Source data
((

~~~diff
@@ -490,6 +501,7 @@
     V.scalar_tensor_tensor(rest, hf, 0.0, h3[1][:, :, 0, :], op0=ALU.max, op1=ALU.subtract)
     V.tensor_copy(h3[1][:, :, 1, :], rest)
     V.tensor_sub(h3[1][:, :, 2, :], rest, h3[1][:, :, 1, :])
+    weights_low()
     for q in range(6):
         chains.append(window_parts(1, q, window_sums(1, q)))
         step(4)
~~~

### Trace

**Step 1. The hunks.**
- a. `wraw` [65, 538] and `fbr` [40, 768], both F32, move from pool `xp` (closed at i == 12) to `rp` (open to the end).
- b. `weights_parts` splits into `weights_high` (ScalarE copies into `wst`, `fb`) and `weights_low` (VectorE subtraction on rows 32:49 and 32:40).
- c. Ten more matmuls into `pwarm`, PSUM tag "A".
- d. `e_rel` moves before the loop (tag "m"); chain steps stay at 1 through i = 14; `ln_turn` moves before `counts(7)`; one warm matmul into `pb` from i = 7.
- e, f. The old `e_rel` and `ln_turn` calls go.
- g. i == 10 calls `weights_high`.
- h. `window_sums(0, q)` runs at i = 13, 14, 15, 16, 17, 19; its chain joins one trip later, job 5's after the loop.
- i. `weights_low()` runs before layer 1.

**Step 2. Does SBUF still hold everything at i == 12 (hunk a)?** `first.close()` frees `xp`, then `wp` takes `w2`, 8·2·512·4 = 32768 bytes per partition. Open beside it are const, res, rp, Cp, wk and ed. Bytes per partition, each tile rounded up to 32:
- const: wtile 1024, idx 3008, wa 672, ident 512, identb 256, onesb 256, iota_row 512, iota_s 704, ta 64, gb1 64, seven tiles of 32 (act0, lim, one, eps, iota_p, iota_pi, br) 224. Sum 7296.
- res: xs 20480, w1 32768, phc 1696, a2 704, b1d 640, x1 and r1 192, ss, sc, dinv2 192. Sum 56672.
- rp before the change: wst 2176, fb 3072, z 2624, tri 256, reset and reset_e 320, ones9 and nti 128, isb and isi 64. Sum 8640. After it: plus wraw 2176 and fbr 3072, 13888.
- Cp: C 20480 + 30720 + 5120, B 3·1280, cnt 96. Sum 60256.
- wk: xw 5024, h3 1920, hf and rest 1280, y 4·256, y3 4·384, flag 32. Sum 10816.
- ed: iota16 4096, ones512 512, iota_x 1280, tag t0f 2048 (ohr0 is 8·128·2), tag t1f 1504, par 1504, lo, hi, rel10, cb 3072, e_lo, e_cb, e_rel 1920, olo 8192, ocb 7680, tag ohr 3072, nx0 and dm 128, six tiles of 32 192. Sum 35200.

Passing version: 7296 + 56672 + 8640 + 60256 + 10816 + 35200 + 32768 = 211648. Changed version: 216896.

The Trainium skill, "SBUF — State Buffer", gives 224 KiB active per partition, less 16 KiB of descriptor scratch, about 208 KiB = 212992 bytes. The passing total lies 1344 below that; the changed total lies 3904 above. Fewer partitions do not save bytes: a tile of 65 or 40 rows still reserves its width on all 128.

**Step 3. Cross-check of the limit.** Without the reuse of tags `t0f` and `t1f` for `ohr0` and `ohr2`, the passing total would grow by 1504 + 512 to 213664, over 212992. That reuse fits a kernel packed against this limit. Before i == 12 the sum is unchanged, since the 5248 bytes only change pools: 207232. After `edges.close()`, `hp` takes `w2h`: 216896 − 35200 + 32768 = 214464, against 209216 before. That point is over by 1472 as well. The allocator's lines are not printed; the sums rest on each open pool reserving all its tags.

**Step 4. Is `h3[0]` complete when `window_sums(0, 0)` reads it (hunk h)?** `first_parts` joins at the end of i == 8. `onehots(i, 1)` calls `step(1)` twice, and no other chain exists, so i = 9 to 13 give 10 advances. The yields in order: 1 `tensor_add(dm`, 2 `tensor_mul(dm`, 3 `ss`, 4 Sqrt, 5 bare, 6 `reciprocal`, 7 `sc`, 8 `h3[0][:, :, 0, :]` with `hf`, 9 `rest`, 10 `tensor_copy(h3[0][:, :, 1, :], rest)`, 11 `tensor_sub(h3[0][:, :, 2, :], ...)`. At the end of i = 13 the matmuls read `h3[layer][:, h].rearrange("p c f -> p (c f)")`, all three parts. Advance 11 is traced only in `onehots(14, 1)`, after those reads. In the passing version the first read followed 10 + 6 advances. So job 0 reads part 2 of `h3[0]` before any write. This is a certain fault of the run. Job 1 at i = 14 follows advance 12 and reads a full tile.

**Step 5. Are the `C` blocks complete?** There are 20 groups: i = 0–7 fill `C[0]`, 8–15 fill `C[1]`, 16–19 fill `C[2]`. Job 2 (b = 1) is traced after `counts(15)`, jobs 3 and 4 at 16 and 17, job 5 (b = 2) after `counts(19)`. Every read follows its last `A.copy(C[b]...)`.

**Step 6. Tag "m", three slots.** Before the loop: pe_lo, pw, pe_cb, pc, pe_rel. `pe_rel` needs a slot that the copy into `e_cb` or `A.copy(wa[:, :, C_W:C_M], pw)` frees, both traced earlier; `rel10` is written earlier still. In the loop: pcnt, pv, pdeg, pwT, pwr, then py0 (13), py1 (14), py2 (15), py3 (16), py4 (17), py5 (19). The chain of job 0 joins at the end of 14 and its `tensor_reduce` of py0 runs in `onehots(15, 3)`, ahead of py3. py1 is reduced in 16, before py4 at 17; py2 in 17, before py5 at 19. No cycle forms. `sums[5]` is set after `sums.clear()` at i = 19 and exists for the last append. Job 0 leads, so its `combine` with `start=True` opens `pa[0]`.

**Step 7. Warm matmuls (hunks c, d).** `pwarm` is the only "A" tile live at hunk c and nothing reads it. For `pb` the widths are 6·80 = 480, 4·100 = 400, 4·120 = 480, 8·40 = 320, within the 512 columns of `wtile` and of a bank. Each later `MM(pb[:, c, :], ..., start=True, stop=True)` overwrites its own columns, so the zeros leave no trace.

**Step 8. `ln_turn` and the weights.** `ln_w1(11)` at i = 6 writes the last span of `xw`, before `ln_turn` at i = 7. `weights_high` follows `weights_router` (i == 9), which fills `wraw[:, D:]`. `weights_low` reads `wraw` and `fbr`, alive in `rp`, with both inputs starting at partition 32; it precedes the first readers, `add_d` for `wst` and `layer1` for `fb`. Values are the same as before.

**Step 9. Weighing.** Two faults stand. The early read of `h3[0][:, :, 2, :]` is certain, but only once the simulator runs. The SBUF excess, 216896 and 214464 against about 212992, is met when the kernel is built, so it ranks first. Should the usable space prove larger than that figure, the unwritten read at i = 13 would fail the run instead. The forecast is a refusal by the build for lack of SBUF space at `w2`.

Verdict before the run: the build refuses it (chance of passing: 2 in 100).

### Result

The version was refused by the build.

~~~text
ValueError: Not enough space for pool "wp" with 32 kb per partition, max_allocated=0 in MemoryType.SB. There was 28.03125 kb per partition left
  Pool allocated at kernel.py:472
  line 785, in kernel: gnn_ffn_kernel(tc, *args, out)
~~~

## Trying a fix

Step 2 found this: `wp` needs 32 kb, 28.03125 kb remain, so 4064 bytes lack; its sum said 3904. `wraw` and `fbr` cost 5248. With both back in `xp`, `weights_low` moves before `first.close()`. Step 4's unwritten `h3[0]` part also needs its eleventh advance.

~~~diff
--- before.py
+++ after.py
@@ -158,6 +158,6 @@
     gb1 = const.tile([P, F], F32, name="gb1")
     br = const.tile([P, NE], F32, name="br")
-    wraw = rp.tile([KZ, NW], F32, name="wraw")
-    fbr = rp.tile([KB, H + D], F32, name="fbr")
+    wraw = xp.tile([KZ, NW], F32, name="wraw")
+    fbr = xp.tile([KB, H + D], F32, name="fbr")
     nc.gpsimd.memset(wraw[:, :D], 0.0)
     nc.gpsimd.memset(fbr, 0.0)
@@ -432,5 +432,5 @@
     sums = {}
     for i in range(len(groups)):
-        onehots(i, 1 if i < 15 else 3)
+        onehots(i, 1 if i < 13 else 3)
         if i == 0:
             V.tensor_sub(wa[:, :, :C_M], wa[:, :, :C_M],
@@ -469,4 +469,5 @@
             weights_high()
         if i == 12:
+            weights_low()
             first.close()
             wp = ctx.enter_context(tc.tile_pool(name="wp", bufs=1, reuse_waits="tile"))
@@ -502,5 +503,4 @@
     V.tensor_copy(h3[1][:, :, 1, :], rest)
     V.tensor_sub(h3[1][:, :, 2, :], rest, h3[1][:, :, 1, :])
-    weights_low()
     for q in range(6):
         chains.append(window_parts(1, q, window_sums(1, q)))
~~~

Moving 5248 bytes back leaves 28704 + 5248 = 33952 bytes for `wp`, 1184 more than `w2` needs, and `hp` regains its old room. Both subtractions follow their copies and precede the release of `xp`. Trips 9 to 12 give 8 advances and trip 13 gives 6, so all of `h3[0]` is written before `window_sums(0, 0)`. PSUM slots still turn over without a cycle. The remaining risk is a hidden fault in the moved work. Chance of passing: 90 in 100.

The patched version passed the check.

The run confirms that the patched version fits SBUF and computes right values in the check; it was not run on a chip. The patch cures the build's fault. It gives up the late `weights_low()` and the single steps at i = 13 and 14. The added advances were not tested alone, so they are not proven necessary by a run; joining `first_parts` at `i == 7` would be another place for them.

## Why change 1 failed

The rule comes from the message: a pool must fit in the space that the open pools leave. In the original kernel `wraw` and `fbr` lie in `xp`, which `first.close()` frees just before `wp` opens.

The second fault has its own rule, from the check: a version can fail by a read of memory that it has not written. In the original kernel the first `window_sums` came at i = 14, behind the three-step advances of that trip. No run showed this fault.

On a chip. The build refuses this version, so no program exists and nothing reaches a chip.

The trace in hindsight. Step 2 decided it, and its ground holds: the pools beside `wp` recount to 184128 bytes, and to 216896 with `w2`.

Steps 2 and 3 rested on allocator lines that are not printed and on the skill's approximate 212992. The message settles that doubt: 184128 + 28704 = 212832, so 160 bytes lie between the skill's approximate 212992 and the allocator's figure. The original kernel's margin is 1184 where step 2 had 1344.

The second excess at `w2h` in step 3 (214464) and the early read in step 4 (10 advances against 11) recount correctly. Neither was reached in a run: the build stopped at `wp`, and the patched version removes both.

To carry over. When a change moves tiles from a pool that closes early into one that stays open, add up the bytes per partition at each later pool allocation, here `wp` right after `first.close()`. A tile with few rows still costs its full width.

))

Action item:
An exact, complete copy of the lines above from the one with "before layer 1." through the one with "- wk: xw 5024, h3" is the whole answer.

Your response:
- i. `weights_low()` runs before layer 1.

**Step 2. Does SBUF still hold everything at i == 12 (hunk a)?** `first.close()` frees `xp`, then `wp` takes `w2`, 8·2·512·4 = 32768 bytes per partition. Open beside it are const, res, rp, Cp, wk and ed. Bytes per partition, each tile rounded up to 32:
- const: wtile 1024, idx 3008, wa 672, ident 512, identb 256, onesb 256, iota_row 512, iota_s 704, ta 64, gb1 64, seven tiles of 32 (act0, lim, one, eps, iota_p, iota_pi, br) 224. Sum 7296.
- res: xs 20480, w1 32768, phc 1696, a2 704, b1d 640, x1 and r1 192, ss, sc, dinv2 192. Sum 56672.
- rp before the change: wst 2176, fb 3072, z 2624, tri 256, reset and reset_e 320, ones9 and nti 128, isb and isi 64. Sum 8640. After it: plus wraw 2176 and fbr 3072, 13888.
- Cp: C 20480 + 30720 + 5120, B 3·1280, cnt 96. Sum 60256.
- wk: xw 5024, h3 1920, hf and rest 1280, y 4·256, y3 4·384, flag 32. Sum 10816.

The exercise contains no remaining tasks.